На пороге стоял ухмыляющийся Донхун. Ну, кто бы сомневался.
— Я не помешал?
Джун лишь хмыкнул в ответ на его самодовольную улыбку и, сделав рукой неопределенный жест в воздухе, направился обратно к своему холсту.
— Я был неподалеку, вот и решил заскочить, – сделав несколько шагов от порога, он остановился в изумлении – Ох, вау.
Джун жил на мансарде одного из старинных домов в центре города. Ну, знаете, те, что всего по пять этажей, но зато с изумительными чердаками? Вот, на одном из таких чердаков и располагалась квартира модного художника Пак Джунхи. Хотя, едва ли можно было назвать квартирой место, где почти не было мебели. Просторная мансарда с наполовину застекленной крышей, дубовым паркетом и крохотной кухонькой за углом от входа. Весьма кривовато в центре комнаты стоял нарытый на какой–то помойке темно–коричневый диван на сломанных колёсиках и с выпирающими из–под истончившихся прокладок пружинами. Вокруг – обшарпанные кирпичные стены, торчащие из этих стен лампочки даже без намека на сам светильник и прогнивший порог в ванной, о который все
всегда спотыкаются и калечат ноги. Такое место домом мог назвать лишь безумец, от того Донхун звал его «студией». И сейчас это название подходило, как никогда.
— Когда ты успел столько нарисовать? – спросил он, стягивая и бросая на пол мокрую от дождя кожанку.
— Ну, ты давно не заглядывал, – Джун снова взял в руки палитру и повернулся к холсту.
— Прошла всего неделя, – Донхун вопросительно вскинул бровь.
Понятие о времени у него практически отсутствовало – для него мог пройти год за трое суток или в часе уместиться вечность. И если сам Донхун от этого не особо страдал, то из друзей у него остался только Джун, да ещё пара приятелей из колледжа.
— Вообще–то месяц, – художник недовольно прищурился и вернулся к своей картине.
Повисла слегка неловкая тишина, разбавляемая лишь резкими мазками кисти по холсту и тарабанящими по мансардным окнам каплями дождя. Джун, похоже, злился.
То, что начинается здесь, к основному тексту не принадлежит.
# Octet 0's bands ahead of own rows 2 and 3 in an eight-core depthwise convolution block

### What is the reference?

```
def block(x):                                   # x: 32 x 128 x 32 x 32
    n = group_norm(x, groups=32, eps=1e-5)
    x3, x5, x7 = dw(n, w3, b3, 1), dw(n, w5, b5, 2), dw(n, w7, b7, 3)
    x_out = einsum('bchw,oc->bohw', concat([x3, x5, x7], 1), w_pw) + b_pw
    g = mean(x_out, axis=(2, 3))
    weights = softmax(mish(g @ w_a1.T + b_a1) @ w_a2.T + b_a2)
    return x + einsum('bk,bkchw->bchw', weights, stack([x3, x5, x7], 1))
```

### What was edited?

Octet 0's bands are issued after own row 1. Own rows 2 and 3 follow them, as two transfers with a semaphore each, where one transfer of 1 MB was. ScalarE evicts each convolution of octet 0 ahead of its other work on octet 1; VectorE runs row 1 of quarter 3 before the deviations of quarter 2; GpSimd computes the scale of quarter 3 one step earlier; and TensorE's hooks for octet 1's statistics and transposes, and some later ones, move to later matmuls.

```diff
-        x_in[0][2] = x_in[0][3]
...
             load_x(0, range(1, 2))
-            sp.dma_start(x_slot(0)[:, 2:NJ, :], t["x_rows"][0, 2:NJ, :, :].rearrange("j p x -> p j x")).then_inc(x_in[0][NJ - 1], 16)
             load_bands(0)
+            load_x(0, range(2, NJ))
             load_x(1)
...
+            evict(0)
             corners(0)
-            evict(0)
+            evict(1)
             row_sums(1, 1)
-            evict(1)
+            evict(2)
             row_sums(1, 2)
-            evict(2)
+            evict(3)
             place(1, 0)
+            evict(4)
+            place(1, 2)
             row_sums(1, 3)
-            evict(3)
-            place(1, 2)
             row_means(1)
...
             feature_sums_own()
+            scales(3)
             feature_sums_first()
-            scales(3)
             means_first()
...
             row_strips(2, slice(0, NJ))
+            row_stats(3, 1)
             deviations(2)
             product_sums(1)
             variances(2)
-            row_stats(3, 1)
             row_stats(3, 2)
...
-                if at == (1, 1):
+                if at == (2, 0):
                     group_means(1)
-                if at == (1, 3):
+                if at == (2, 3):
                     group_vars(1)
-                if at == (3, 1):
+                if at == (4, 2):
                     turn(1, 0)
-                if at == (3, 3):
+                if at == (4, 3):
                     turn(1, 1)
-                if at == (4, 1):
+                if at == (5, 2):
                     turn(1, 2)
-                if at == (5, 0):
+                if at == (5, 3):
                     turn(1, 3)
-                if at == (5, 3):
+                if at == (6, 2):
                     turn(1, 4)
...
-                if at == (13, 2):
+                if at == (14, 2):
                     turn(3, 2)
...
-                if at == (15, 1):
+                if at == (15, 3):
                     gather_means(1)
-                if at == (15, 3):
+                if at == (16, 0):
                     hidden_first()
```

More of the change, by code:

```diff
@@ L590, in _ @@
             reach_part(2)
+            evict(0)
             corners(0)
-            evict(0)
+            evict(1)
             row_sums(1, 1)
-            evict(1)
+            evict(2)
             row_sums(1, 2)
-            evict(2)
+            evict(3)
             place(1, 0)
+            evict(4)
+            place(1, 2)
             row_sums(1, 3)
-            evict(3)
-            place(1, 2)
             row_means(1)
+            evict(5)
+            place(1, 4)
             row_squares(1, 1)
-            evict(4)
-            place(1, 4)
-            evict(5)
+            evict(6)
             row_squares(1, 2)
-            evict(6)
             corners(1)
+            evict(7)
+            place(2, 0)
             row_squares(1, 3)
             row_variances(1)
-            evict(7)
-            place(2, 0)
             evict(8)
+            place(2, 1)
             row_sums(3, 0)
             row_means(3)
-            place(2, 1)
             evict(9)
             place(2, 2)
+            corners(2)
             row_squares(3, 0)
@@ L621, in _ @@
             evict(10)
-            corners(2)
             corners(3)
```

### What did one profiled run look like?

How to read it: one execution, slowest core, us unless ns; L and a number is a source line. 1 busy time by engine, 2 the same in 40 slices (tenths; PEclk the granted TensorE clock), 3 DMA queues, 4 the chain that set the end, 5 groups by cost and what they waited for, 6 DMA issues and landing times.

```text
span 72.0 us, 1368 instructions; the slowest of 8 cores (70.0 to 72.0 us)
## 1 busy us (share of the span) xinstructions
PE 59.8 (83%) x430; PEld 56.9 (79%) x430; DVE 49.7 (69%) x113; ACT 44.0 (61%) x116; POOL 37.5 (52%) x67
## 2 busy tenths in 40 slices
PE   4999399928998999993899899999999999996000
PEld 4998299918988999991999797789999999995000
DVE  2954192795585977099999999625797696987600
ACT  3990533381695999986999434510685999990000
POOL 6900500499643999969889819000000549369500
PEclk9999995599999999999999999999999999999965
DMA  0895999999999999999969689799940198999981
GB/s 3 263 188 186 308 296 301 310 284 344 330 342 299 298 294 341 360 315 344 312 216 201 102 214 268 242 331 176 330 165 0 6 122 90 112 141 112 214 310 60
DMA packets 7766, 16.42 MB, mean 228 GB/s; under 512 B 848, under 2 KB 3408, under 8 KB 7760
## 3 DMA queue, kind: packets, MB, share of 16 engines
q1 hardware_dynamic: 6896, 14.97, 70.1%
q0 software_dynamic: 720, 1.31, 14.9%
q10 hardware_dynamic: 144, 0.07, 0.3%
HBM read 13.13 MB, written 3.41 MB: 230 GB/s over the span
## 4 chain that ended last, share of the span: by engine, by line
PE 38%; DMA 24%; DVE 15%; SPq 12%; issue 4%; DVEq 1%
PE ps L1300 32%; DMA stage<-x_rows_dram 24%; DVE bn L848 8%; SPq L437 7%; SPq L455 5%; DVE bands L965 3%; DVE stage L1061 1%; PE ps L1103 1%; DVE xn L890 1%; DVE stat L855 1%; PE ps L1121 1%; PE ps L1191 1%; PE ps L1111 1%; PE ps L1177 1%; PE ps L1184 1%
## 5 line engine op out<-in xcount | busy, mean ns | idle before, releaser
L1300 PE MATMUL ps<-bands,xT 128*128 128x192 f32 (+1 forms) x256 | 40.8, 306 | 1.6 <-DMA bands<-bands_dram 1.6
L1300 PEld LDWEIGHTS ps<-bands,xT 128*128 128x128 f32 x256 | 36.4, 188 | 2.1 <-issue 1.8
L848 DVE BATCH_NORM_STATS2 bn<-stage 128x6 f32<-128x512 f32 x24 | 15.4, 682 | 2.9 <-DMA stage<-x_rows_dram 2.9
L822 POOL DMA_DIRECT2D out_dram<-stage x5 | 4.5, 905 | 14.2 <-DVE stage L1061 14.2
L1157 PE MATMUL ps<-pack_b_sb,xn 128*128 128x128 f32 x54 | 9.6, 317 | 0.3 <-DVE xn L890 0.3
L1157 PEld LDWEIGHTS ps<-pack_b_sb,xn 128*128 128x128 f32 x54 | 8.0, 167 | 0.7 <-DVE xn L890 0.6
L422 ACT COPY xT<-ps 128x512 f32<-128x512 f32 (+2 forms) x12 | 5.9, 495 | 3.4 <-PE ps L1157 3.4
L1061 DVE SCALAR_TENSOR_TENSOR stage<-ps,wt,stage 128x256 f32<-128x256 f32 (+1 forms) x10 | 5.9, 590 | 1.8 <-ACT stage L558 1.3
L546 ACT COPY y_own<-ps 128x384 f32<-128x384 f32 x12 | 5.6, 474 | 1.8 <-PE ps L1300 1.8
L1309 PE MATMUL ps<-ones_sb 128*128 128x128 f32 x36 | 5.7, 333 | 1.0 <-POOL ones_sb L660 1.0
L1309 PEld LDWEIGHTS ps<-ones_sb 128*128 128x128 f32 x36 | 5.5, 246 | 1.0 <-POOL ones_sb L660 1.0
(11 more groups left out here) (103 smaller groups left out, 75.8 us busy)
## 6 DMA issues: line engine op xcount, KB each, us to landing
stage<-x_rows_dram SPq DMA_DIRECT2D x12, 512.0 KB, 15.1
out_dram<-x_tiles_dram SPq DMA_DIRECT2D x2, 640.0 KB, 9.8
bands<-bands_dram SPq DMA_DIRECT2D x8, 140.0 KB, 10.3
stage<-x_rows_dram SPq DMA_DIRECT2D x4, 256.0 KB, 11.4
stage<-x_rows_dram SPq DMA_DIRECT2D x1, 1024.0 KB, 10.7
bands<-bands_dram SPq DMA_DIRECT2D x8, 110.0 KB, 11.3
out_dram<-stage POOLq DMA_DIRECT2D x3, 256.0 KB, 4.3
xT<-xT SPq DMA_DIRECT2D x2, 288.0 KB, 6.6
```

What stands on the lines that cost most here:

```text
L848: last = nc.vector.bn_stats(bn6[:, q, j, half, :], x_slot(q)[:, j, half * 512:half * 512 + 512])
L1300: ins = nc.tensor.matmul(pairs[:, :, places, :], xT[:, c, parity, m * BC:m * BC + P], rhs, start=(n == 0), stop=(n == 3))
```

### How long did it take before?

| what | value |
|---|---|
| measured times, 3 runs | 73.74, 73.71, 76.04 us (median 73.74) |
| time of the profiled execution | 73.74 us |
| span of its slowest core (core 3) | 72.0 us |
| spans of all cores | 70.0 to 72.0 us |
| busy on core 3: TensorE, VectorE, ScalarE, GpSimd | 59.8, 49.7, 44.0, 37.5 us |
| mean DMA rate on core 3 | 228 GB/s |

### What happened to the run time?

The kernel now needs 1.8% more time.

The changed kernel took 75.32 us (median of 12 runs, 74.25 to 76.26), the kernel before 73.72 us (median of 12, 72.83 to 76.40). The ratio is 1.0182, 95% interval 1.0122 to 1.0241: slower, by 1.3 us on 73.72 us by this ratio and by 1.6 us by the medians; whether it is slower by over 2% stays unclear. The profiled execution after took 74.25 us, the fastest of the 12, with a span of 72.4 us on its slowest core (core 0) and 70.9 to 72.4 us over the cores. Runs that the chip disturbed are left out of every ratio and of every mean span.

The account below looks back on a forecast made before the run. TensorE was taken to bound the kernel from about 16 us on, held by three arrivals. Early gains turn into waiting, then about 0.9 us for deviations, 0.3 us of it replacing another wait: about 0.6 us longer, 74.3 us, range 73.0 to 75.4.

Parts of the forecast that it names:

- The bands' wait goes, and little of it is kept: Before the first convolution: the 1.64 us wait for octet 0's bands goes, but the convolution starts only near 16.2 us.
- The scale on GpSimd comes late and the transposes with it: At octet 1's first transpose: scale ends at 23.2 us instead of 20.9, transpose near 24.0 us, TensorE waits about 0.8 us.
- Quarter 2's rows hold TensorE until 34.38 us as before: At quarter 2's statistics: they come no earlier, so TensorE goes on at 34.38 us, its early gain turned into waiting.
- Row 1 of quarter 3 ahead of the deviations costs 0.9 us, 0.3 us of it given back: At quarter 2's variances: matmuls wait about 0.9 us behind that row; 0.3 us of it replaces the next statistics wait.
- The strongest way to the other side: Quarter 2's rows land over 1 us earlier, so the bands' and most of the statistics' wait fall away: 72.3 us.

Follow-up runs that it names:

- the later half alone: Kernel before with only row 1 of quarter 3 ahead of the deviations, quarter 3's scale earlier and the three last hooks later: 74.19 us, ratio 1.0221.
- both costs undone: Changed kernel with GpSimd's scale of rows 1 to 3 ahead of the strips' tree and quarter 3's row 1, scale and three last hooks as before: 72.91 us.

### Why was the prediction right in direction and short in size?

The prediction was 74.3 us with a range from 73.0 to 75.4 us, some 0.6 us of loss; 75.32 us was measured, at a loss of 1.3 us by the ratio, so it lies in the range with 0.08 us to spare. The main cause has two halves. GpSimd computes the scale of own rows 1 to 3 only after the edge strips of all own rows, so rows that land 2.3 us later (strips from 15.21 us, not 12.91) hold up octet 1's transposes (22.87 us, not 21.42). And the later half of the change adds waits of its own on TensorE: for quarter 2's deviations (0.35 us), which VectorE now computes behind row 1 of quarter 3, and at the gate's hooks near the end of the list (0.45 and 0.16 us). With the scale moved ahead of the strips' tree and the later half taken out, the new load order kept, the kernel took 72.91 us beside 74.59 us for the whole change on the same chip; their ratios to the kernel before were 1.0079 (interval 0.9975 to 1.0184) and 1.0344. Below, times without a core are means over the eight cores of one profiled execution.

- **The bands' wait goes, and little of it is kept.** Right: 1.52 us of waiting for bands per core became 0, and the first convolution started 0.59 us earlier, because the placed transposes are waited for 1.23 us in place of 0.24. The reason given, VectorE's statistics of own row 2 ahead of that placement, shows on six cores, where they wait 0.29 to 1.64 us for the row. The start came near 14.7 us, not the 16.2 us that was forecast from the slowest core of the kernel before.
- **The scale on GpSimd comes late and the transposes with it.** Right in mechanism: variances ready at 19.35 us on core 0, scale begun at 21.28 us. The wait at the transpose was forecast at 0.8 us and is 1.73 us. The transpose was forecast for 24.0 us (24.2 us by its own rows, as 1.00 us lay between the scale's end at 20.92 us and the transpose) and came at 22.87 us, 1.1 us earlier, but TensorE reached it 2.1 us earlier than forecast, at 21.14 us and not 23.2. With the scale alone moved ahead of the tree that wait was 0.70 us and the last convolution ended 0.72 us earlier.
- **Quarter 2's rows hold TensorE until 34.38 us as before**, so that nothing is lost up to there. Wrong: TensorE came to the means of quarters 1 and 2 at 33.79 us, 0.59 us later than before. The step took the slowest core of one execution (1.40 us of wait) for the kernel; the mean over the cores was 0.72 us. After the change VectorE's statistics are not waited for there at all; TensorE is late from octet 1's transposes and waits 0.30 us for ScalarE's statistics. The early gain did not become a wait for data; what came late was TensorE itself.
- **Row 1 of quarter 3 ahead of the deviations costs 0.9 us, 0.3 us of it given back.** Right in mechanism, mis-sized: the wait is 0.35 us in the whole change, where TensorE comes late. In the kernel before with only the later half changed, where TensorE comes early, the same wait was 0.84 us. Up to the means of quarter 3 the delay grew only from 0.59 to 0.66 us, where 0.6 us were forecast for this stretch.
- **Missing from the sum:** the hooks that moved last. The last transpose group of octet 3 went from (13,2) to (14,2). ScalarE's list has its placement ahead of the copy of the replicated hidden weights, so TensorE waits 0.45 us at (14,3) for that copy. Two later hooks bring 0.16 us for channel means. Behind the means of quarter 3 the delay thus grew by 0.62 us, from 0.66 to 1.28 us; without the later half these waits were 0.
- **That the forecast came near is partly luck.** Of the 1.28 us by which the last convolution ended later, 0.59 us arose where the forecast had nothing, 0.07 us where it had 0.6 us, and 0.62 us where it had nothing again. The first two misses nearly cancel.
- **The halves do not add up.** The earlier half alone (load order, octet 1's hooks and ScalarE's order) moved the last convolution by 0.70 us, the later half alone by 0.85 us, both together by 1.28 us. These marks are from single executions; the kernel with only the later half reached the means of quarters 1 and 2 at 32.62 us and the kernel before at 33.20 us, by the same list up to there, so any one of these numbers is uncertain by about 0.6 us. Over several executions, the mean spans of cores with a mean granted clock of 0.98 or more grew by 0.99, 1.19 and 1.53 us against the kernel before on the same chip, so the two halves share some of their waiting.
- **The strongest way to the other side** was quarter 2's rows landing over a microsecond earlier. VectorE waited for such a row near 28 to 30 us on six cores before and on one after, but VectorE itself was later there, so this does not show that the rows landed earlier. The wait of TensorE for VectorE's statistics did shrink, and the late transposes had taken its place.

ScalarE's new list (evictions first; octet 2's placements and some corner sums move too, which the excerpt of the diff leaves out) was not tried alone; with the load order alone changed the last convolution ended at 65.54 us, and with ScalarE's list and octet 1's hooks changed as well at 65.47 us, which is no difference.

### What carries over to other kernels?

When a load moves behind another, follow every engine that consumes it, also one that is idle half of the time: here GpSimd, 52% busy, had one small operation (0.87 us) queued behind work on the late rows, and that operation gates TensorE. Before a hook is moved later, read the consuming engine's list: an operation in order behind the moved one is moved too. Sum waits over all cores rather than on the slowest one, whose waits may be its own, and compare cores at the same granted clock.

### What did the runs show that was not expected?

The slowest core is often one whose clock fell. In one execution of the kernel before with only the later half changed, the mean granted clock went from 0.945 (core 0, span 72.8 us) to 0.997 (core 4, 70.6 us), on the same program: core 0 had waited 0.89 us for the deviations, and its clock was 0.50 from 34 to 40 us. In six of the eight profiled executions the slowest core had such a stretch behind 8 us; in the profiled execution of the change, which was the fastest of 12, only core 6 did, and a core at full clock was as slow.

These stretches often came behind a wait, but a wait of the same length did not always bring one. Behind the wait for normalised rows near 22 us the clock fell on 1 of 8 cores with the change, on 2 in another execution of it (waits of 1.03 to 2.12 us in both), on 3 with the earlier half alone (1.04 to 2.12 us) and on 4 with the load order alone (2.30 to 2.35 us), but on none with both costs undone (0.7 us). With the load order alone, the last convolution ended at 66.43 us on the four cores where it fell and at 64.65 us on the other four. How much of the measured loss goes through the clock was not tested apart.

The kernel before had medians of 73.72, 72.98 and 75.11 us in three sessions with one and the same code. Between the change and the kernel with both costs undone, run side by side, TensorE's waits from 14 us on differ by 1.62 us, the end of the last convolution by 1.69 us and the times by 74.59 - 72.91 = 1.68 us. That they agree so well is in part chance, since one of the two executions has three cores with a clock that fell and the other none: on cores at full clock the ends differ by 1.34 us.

Сильно злился, если быть точным. Ни нарочито, ни необдуманно – ему было непонятно, как так легко и просто можно забывать о своих близких и пропадать без следа. А потом явиться, как ни в чем не бывало.
Только он мог так сделать. Причем, не специально – но Джуна это мало волновало. Ведь сейчас всё пойдет по старой схеме, и Донхун задаст свой злоебучий отвлекающий вопрос.
И он послушно ответит.
Как всегда.
— Ну, и о чем же это? – нарушая молчание аккуратно и вкрадчиво поинтересовался Донхун.
Джуну хотелось взывыть.
У друга было немного провинившееся выражение лица, но по глазам читалось, что он знал – его простят, потому что злиться долго не могут.
— Что именно ты подразумеваешь под «этим»? – Пак всё ещё был недоволен столь внезапным вторжением. Точнее именно в этом он пытался себя убедить.
— Твоя новая выставка, – Хун присел на подлокотник дивана, который сам и приволок на своем горбу Джуну, и, не пытаясь скрыть интереса, стал озираться по сторонам.
— Это ты мне скажи, – хмыкнул Джун, немного оттаяв, видя почти детский восторг и неподдельный интерес в глазах напротив. Хотя его выражение лица оставалось
немного раскаявшимся, но взгляд так внимательно обращался к картине, так неподдельно искренне исследовал каждый штрих, что творец внутри Джунхи млел.
Для таких моментов он и писал свои работы.
Для чистых и неподдельных эмоций.
Ли улыбнулся ему – и применил на нем эту свою дурацкую магию – за разговором, шутками и нытьем о высоком время испарилось за секунду.
***
Хуну, правда как ребенку, казалось, что он попал в Зазеркалье. Привычная тусклая атмосфера «студии» Джуна, какой он её всегда помнил, испарилась впуская в себя краски и какие–то абсолютно новые полутона.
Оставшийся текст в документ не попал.